Supplied entries Start Marker
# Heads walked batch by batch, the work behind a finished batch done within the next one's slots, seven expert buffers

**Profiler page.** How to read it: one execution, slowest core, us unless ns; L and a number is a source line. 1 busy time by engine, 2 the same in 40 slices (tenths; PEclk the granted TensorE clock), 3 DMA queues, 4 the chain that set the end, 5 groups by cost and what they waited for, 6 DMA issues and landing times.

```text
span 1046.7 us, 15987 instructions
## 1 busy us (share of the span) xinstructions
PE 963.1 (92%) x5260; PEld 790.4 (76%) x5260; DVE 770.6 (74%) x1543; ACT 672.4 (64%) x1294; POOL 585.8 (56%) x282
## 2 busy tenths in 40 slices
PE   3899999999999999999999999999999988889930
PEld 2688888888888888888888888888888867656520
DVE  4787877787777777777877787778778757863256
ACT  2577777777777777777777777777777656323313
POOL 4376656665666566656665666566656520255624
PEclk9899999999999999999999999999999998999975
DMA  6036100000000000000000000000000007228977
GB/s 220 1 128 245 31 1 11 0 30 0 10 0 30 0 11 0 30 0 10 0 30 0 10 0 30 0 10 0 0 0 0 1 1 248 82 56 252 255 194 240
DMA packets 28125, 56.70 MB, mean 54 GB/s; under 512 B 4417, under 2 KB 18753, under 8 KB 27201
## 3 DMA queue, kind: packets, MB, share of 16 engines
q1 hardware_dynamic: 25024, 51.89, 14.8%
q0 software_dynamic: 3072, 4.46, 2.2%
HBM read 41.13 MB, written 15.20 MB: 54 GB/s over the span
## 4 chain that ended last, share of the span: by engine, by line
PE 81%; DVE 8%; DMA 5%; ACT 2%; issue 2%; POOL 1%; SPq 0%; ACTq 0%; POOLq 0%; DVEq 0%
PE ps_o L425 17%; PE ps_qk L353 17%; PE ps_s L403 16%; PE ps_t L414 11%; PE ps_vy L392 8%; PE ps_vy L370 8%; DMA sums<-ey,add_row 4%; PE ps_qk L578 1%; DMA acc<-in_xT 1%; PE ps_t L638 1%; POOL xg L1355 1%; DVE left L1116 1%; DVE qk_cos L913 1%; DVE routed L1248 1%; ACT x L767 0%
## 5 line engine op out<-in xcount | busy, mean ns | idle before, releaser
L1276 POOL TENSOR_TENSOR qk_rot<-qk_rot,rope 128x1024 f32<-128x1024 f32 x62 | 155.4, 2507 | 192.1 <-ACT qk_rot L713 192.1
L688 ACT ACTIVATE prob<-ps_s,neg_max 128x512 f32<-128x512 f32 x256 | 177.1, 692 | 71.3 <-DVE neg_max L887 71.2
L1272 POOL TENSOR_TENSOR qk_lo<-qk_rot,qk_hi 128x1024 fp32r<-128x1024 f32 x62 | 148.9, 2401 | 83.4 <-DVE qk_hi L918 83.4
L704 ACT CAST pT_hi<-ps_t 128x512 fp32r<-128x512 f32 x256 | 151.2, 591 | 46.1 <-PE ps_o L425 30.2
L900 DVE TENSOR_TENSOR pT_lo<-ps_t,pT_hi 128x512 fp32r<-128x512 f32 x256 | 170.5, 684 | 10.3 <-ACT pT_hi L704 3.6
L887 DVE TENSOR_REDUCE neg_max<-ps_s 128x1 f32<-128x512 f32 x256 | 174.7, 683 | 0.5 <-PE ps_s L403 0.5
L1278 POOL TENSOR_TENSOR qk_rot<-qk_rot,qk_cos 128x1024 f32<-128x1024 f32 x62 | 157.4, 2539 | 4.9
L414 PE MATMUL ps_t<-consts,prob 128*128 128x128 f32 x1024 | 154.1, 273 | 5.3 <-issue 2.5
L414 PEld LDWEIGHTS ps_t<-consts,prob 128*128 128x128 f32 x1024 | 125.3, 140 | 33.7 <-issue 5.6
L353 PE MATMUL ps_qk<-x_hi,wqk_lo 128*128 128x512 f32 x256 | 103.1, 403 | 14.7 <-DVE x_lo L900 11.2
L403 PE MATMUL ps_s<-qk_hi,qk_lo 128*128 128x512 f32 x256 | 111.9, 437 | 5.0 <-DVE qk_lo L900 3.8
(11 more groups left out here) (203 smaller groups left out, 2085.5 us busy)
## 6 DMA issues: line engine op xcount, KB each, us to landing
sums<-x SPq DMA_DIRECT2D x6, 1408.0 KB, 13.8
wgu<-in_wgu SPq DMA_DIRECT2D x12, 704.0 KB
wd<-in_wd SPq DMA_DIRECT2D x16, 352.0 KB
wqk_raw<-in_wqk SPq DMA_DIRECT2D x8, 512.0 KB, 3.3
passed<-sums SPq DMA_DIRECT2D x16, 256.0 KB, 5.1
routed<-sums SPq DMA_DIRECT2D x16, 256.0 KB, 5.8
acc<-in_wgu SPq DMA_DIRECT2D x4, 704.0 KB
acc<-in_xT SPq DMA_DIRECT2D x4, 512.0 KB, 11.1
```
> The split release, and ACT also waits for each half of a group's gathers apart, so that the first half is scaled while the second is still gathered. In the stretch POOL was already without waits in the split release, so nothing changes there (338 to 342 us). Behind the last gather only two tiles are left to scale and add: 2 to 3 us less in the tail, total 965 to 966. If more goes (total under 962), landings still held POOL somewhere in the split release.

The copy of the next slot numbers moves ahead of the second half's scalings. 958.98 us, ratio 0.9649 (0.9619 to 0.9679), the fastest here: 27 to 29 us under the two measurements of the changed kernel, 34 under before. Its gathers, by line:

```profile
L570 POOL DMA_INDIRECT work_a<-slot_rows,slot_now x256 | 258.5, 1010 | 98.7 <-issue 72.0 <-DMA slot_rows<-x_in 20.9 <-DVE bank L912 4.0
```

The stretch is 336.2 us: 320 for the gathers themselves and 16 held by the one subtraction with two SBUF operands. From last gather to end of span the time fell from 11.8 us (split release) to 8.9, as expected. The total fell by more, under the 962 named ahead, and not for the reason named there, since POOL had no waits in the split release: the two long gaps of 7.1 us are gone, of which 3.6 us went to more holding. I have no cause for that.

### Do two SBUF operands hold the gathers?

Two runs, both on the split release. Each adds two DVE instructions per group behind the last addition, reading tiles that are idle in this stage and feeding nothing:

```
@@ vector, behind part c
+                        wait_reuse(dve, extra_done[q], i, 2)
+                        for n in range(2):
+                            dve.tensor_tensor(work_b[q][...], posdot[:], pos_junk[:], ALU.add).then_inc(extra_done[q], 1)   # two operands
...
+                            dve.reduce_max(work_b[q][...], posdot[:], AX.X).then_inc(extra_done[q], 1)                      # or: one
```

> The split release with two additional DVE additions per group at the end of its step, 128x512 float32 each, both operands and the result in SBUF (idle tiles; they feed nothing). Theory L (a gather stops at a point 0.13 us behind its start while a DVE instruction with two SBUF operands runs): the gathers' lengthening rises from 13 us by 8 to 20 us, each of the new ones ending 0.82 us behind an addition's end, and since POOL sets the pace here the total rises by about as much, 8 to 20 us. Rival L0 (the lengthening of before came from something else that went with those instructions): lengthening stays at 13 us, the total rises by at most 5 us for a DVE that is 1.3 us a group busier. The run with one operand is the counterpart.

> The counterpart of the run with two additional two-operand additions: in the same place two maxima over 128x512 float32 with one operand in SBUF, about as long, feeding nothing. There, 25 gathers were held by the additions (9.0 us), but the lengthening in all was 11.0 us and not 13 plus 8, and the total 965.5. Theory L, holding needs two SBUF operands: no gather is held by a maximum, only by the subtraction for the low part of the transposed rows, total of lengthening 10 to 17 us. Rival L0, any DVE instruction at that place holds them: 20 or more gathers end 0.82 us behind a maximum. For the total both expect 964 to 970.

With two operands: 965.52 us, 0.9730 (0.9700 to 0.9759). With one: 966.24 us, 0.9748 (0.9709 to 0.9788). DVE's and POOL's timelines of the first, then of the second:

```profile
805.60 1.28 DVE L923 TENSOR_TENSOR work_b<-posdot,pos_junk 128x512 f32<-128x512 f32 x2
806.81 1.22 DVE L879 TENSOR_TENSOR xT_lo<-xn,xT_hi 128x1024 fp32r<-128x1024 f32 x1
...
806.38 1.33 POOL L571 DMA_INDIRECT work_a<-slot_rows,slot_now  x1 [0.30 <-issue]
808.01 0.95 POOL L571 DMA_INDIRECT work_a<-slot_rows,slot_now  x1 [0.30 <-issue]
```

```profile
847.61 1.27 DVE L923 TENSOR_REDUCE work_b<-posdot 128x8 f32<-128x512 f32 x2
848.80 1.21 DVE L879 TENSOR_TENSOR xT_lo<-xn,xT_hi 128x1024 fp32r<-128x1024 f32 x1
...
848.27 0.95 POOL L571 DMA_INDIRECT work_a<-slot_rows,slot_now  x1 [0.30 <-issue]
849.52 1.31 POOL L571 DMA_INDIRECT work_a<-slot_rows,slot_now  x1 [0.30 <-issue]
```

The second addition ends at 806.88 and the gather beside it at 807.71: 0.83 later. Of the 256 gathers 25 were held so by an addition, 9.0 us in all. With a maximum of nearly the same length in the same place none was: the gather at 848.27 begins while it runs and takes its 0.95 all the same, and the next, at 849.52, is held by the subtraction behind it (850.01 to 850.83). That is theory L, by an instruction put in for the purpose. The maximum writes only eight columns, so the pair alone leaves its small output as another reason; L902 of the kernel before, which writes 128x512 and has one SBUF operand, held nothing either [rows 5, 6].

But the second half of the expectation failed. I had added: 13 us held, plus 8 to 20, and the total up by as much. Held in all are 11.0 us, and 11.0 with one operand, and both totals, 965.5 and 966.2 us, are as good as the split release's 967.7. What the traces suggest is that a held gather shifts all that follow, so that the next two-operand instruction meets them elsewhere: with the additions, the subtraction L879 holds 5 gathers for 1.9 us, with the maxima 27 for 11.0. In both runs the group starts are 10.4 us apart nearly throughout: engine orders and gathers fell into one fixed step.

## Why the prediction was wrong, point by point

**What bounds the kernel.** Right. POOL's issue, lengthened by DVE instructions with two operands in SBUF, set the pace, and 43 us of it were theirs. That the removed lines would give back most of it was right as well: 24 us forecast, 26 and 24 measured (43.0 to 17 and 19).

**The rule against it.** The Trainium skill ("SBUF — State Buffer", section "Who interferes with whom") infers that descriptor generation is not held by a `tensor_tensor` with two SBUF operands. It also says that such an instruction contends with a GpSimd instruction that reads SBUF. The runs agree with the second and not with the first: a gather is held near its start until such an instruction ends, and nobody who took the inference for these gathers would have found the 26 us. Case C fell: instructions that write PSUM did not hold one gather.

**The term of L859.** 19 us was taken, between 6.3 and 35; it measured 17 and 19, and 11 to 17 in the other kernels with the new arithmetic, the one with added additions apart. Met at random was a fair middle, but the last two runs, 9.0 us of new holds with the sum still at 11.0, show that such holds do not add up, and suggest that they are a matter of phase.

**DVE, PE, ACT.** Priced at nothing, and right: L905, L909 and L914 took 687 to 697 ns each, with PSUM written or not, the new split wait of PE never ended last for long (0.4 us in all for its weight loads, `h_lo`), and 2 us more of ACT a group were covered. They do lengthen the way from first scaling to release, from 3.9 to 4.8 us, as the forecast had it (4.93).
Supplied entries End Marker
Assigned task:
"consts" is the word to look for; copy every line of the data that has it.

Answer to the exercise:
L414 PE MATMUL ps_t<-consts,prob 128*128 128x128 f32 x1024 | 154.1, 273 | 5.3 <-issue 2.5
L414 PEld LDWEIGHTS ps_t<-consts,prob 128*128 128x128 f32 x1024 | 125.3, 140 | 33.7 <-issue 5.6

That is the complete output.